In a nutshell, the optimization procedure then looks somewhat like this:

library(torch)

# attention: this is not the correct procedure yet!

for (i in 1:num_iterations) {

  # call function, passing in current parameter value
  value <- rosenbrock(x)

  # compute gradient of value w.r.t. parameter
  value$backward()

  # manually update parameter, subtracting a fraction
  # of the gradient
  # this is not quite correct yet!
  x$sub_(lr * x$grad)
}

As written, this code snippet demonstrates our intentions, but it’s not quite correct (yet). It is also missing a few prerequisites: Neither the tensor x nor the variables lr and num_iterations have been defined. Let’s make sure we have those ready first. lr, for learning rate, is the fraction of the gradient to subtract on every step, and num_iterations is the number of steps to take. Both are a matter of experimentation.

lr <- 0.01

num_iterations <- 1000

x is the parameter to optimize, that is, it is the function input that hopefully, at the end of the process, will yield the minimum possible function value. This makes it the tensor with respect to which we want to compute the function value’s derivative. And that, in turn, means we need to create it with requires_grad = TRUE:

x <- torch_tensor(c(-1, 1), requires_grad = TRUE)

The starting point, (-1,1), here has been chosen arbitrarily.

Now, all that remains to be done is apply a small fix to the optimization loop. With autograd enabled on x, torch will record all operations performed on that tensor, meaning that whenever we call backward(), it will compute all required derivatives. However, when we subtract a fraction of the gradient, this is not something we want a derivative to be calculated for! We need to tell torch not to record this action, and that we can do by wrapping it in with_no_grad().

There’s one other thing we have to tell it. By default, torch accumulates the gradients stored in grad fields.
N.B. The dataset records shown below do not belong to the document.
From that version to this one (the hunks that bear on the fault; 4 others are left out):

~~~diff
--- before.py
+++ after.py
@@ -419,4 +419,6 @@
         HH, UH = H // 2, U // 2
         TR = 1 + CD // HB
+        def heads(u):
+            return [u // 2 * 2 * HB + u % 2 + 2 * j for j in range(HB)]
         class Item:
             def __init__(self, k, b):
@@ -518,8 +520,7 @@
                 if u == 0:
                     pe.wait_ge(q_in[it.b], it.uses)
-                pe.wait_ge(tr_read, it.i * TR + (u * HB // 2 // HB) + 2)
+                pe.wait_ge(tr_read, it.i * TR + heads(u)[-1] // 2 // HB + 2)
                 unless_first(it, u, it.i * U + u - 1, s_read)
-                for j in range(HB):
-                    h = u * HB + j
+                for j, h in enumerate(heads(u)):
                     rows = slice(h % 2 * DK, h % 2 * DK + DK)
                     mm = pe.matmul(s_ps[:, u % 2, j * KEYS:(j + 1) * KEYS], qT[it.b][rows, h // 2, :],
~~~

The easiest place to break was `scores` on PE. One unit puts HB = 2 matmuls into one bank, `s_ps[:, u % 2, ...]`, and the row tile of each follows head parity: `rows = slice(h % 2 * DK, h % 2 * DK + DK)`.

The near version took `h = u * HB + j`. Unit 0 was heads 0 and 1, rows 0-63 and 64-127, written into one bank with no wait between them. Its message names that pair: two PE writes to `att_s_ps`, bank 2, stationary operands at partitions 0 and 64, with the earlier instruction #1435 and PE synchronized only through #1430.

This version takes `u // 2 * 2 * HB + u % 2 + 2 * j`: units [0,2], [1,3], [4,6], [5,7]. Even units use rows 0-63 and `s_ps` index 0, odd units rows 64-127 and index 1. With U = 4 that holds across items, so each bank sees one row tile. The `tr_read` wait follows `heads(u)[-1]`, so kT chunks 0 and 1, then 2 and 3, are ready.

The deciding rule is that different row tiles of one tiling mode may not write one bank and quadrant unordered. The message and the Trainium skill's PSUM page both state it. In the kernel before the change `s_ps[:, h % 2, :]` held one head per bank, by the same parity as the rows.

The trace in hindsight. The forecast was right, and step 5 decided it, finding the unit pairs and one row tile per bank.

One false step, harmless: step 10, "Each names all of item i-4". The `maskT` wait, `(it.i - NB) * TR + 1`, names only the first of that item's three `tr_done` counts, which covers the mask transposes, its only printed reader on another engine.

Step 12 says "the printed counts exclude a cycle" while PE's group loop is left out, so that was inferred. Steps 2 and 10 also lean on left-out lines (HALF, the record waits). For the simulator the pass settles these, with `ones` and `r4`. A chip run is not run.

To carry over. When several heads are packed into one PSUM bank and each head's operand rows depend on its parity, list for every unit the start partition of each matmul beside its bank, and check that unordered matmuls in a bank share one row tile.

We need to zero them out for every new calculation, using grad$zero_().

Taking into account these considerations, the parameter update should look like this:

with_no_grad({
  x$sub_(lr * x$grad)
  x$grad$zero_()
})

Here is the complete code, enhanced with logging statements that make it easier to see what is going on.

num_iterations <- 1000

lr <- 0.01

x <- torch_tensor(c(-1, 1), requires_grad = TRUE)

for (i in 1:num_iterations) {
  if (i %% 100 == 0) cat("Iteration: ", i, "\n")

  value <- rosenbrock(x)
  if (i %% 100 == 0) {
    cat("Value is: ", as.numeric(value), "\n")
  }

  value$backward()
  if (i %% 100 == 0) {
    cat("Gradient is: ", as.matrix(x$grad), "\n")
  }

  with_no_grad({
    x$sub_(lr * x$grad)
    x$grad$zero_()
  })
}
Iteration:  100 
Value is:  0.3502924 
Gradient is:  -0.667685 -0.5771312 

Iteration:  200 
Value is:  0.07398106 
Gradient is:  -0.1603189 -0.2532476 

Iteration:  300 
Value is:  0.02483024 
Gradient is:  -0.07679074 -0.1373911 

Iteration:  400 
Value is:  0.009619333 
Gradient is:  -0.04347242 -0.08254051 

Iteration:  500 
Value is:  0.003990697 
Gradient is:  -0.02652063 -0.05206227 

Iteration:  600 
Value is:  0.001719962 
Gradient is:  -0.01683905 -0.03373682 

Iteration:  700 
Value is:  0.0007584976 
Gradient is:  -0.01095017 -0.02221584 

Iteration:  800 
Value is:  0.0003393509 
Gradient is:  -0.007221781 -0.01477957

Iteration:  900 
Value is:  0.0001532408 
Gradient is:  -0.004811743 -0.009894371 

Iteration:  1000 
Value is:  6.962555e-05 
Gradient is:  -0.003222887 -0.006653666 

After thousand iterations, we have reached a function value lower than 0.0001. What is the corresponding (x1,x2)-position?

x
torch_tensor
 0.9918
 0.9830
[ CPUFloatType{2} ]

This is rather close to the true minimum of (1,1). If you feel like, play around a little, and try to find out what kind of difference the learning rate makes. For example, try 0.001 and 0.1, respectively.

In the next chapter, we will build a neural network from scratch. There, the function we minimize will be a loss function, namely, the mean squared error arising from a regression problem.